Throwing A Kid’s Party Without Losing Your Mind

These days, planning and hosting a kid’s birthday party can be intensely difficult. Parents are involved in a bizarre birthday arms race with their peers, and sometime the pressure can seem real to live up to the insane standards of other parents. You can feel like you need to be a professional photographer, provide snacks that are delicious, nutritious, gluten/nut/dairy free and home made, and make decorations and crafts by hand that can be posted on Pinterest.

That’s the bad news, but here’s the good news. As so often happens with trends, we’re starting to see a backlash towards party overcompensation. More parents are opting for a party that’s simple, fun, and age-appropriate, and you can do the same. Keep reading, and we’ll share a few tips to help make your child’s next party magical without being maniacal.

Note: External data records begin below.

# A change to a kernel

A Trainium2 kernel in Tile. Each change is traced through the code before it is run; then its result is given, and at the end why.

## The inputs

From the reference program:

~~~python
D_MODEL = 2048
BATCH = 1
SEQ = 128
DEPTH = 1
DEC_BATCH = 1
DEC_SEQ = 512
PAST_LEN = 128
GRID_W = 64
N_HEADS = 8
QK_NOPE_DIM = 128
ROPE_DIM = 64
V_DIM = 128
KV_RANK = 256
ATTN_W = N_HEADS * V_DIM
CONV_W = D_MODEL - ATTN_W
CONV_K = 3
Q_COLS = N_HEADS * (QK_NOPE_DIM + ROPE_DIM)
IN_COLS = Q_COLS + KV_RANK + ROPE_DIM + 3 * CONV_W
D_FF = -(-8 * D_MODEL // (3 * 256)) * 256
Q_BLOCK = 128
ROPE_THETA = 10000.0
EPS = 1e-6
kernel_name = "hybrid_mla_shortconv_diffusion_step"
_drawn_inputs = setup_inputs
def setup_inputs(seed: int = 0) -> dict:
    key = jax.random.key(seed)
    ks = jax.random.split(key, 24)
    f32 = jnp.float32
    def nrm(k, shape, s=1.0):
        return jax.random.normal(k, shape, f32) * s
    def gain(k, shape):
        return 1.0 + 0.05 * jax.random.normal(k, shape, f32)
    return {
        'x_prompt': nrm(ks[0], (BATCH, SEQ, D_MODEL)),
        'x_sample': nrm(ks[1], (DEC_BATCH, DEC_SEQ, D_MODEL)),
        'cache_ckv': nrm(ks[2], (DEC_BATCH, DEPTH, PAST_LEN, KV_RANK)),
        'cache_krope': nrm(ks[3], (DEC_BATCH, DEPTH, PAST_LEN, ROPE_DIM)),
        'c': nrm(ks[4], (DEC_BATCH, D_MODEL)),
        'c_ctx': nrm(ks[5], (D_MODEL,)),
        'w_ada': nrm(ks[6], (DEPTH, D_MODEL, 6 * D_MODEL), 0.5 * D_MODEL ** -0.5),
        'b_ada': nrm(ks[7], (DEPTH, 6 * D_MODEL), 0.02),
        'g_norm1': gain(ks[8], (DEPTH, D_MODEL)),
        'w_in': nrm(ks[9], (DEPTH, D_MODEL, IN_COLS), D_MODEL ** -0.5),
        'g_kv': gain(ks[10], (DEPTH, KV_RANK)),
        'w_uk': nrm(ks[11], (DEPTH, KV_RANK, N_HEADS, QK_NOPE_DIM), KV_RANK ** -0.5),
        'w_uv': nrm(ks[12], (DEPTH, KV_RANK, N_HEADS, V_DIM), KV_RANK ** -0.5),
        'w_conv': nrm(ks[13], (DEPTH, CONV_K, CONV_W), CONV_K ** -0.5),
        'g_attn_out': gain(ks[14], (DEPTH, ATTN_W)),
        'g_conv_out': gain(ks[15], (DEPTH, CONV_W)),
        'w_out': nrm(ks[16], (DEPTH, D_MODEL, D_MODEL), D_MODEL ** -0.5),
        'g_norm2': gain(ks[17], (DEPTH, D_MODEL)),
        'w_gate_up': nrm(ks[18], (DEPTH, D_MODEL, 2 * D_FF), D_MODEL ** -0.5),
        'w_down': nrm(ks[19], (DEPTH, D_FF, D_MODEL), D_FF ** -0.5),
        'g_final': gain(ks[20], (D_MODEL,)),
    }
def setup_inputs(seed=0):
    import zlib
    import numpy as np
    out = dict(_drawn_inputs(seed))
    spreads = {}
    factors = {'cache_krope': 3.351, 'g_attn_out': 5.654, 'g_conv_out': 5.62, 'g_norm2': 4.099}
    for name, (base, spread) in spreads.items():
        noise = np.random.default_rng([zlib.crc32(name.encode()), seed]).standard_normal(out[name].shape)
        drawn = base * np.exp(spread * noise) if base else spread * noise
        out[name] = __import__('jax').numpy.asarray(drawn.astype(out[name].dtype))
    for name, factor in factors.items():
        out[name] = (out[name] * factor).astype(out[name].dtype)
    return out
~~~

  • Creating the guest list can be tricky. Etiquette often states that, for grade-school level kids, invite their entire class. However, with class sizes growing, it can be wildly unrealistic to throw a party for 25-30 kids. Cut down on expenses by keeping the guest list to 10 or less. As your kids get older, they will tell you who they want to invite.
  • It can be a bit of a tricky situation if you have a date in mind for the party, but you discover another parent is planning for the same date. Nobody wants to put the kids in a position where they have to choose which party to attend. Instead, reach out to the other parent and see what their plans are. Throwing a joint party for two kids is an excellent way to increase the fun while decreasing the budget. If they’re not interested, you can always pick another date for your child’s party. It doesn’t matter when your child’s party is, what matters is that it’s fun.
  • When you’re throwing a party for younger kids, 5 years old or younger, it’s likely that they’ll be a little too small to be dropped off for the party. Since the parents of the kids will likely be hanging around, make sure you’ve got enough food and drink for everybody. We’re not saying you need to lay out an adults-only buffet. Parents can handle eating pizza bagels and drinking fruit punch. As long as there’s enough to make everyone feel welcome, you’re in good shape.
  • What if you’re in a financial position where the expense of goodie bags is too much, or your child has so many toys that you don’t want guests arriving with gifts? Easy, set up a party that’s based around an activity or craft. The kids can create an art project of some kind, and their goodie to take home is the finished project. Some parents might feel a little strange arriving empty-handed. For them, suggest they make a donation to a library or a charity in your child’s name.
  • They say that no man (or woman) is an island. If you need help with planning, reach out to friends or family. During the party itself, if you’ll need a hand with wrangling the kids or setting up snacks, ask for assistance ahead of time. Most people are delighted to pitch in, particularly because they know they might need your help for the same thing.